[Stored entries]
--------

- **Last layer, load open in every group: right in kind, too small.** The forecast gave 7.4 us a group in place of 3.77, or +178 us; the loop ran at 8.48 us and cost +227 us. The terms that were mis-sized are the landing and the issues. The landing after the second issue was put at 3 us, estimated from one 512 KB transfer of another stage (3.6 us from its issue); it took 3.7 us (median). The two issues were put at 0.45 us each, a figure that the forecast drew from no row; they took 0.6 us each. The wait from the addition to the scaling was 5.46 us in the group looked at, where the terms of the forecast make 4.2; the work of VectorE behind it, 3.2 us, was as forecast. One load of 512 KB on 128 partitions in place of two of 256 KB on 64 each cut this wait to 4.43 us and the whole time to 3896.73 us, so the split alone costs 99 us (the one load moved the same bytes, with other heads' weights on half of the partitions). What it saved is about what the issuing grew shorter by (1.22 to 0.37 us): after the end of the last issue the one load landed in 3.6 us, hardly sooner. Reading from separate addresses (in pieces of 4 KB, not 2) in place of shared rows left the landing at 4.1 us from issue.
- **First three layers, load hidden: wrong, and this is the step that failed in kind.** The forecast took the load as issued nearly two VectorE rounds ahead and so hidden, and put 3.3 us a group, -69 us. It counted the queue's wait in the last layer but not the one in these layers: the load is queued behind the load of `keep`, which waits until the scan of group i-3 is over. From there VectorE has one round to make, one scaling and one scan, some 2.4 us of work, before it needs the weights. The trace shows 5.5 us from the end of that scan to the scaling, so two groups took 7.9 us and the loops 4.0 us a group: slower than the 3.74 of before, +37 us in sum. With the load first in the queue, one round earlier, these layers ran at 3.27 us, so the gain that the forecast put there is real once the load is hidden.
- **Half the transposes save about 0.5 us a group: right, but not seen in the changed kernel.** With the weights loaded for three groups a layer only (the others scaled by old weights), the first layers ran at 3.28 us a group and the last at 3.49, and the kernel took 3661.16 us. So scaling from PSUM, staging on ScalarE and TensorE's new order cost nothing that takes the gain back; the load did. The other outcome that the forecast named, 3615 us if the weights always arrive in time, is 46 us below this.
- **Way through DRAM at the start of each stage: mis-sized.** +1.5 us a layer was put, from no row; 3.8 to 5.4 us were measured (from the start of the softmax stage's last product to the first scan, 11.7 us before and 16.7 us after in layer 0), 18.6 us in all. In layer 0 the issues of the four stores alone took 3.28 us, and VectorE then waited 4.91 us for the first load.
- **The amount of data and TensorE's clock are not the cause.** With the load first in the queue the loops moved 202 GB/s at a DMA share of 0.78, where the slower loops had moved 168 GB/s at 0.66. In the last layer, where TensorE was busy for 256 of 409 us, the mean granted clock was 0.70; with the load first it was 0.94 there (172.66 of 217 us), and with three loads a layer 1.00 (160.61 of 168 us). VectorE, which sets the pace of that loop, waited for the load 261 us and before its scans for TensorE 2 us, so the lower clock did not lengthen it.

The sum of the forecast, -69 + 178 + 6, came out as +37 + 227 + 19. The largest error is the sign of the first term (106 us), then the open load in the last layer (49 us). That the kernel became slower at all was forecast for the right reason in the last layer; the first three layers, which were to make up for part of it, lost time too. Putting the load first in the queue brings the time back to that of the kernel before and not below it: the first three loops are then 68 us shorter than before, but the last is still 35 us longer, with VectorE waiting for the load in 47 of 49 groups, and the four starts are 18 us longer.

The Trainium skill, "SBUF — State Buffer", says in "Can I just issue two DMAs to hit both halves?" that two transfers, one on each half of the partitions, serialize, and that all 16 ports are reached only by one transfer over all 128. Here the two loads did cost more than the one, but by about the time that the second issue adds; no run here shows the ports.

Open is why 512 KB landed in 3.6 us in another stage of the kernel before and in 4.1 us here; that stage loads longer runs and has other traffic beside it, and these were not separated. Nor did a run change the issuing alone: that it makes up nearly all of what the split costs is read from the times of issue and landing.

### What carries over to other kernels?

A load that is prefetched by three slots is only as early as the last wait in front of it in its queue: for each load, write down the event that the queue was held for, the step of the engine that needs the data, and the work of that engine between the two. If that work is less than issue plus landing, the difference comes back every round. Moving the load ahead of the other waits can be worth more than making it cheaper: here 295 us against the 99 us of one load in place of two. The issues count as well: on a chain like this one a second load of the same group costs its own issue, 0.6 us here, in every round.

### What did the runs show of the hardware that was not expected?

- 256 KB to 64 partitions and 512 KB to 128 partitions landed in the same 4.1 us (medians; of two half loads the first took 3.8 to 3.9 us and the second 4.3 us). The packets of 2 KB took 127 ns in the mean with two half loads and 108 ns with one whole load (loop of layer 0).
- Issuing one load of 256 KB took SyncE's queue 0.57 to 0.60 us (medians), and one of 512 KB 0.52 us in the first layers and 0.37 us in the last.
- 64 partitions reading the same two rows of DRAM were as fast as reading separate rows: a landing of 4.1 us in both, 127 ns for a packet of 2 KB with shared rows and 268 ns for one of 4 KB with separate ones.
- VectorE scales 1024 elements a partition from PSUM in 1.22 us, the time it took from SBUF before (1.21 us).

--------

All records are to be written out exactly.

* **Exercise output**
- **Last layer, load open in every group: right in kind, too small.** The forecast gave 7.4 us a group in place of 3.77, or +178 us; the loop ran at 8.48 us and cost +227 us. The terms that were mis-sized are the landing and the issues. The landing after the second issue was put at 3 us, estimated from one 512 KB transfer of another stage (3.6 us from its issue); it took 3.7 us (median). The two issues were put at 0.45 us each, a figure that the forecast drew from no row; they took 0.6 us each. The wait from the addition to the scaling was 5.46 us in the group looked at, where the terms of the forecast make 4.2; the work of VectorE behind it, 3.2 us, was as forecast. One load of 512 KB on 128 partitions in place of two of 256 KB on 64 each cut this wait to 4.43 us and the whole time to 3896.73 us, so the split alone costs 99 us (the one load moved the same bytes, with other heads' weights on half of the partitions). What it saved is about what the issuing grew shorter by (1.22 to 0.37 us): after the end of the last issue the one load landed in 3.6 us, hardly sooner. Reading from separate addresses (in pieces of 4 KB, not 2) in place of shared rows left the landing at 4.1 us from issue.
- **First three layers, load hidden: wrong, and this is the step that failed in kind.** The forecast took the load as issued nearly two VectorE rounds ahead and so hidden, and put 3.3 us a group, -69 us. It counted the queue's wait in the last layer but not the one in these layers: the load is queued behind the load of `keep`, which waits until the scan of group i-3 is over. From there VectorE has one round to make, one scaling and one scan, some 2.4 us of work, before it needs the weights. The trace shows 5.5 us from the end of that scan to the scaling, so two groups took 7.9 us and the loops 4.0 us a group: slower than the 3.74 of before, +37 us in sum. With the load first in the queue, one round earlier, these layers ran at 3.27 us, so the gain that the forecast put there is real once the load is hidden.
- **Half the transposes save about 0.5 us a group: right, but not seen in the changed kernel.** With the weights loaded for three groups a layer only (the others scaled by old weights), the first layers ran at 3.28 us a group and the last at 3.49, and the kernel took 3661.16 us. So scaling from PSUM, staging on ScalarE and TensorE's new order cost nothing that takes the gain back; the load did. The other outcome that the forecast named, 3615 us if the weights always arrive in time, is 46 us below this.
- **Way through DRAM at the start of each stage: mis-sized.** +1.5 us a layer was put, from no row; 3.8 to 5.4 us were measured (from the start of the softmax stage's last product to the first scan, 11.7 us before and 16.7 us after in layer 0), 18.6 us in all. In layer 0 the issues of the four stores alone took 3.28 us, and VectorE then waited 4.91 us for the first load.
- **The amount of data and TensorE's clock are not the cause.** With the load first in the queue the loops moved 202 GB/s at a DMA share of 0.78, where the slower loops had moved 168 GB/s at 0.66. In the last layer, where TensorE was busy for 256 of 409 us, the mean granted clock was 0.70; with the load first it was 0.94 there (172.66 of 217 us), and with three loads a layer 1.00 (160.61 of 168 us). VectorE, which sets the pace of that loop, waited for the load 261 us and before its scans for TensorE 2 us, so the lower clock did not lengthen it.

The sum of the forecast, -69 + 178 + 6, came out as +37 + 227 + 19. The largest error is the sign of the first term (106 us), then the open load in the last layer (49 us). That the kernel became slower at all was forecast for the right reason in the last layer; the first three layers, which were to make up for part of it, lost time too. Putting the load first in the queue brings the time back to that of the kernel before and not below it: the first three loops are then 68 us shorter than before, but the last is still 35 us longer, with VectorE waiting for the load in 47 of 49 groups, and the four starts are 18 us longer.

The Trainium skill, "SBUF — State Buffer", says in "Can I just issue two DMAs to hit both halves?" that two transfers, one on each half of the partitions, serialize, and that all 16 ports are reached only by one transfer over all 128. Here the two loads did cost more than the one, but by about the time that the second issue adds; no run here shows the ports.

Open is why 512 KB landed in 3.6 us in another stage of the kernel before and in 4.1 us here; that stage loads longer runs and has other traffic beside it, and these were not separated. Nor did a run change the issuing alone: that it makes up nearly all of what the split costs is read from the times of issue and landing.

### What carries over to other kernels?

A load that is prefetched by three slots is only as early as the last wait in front of it in its queue: for each load, write down the event that the queue was held for, the step of the engine that needs the data, and the work of that engine between the two. If that work is less than issue plus landing, the difference comes back every round. Moving the load ahead of the other waits can be worth more than making it cheaper: here 295 us against the 99 us of one load in place of two. The issues count as well: on a chain like this one a second load of the same group costs its own issue, 0.6 us here, in every round.

### What did the runs show of the hardware that was not expected?

- 256 KB to 64 partitions and 512 KB to 128 partitions landed in the same 4.1 us (medians; of two half loads the first took 3.8 to 3.9 us and the second 4.3 us). The packets of 2 KB took 127 ns in the mean with two half loads and 108 ns with one whole load (loop of layer 0).
- Issuing one load of 256 KB took SyncE's queue 0.57 to 0.60 us (medians), and one of 512 KB 0.52 us in the first layers and 0.37 us in the last.
- 64 partitions reading the same two rows of DRAM were as fast as reading separate rows: a landing of 4.1 us in both, 127 ns for a packet of 2 KB with shared rows and 268 ns for one of 4 KB with separate ones.
- VectorE scales 1024 elements a partition from PSUM in 1.22 us, the time it took from SBUF before (1.21 us).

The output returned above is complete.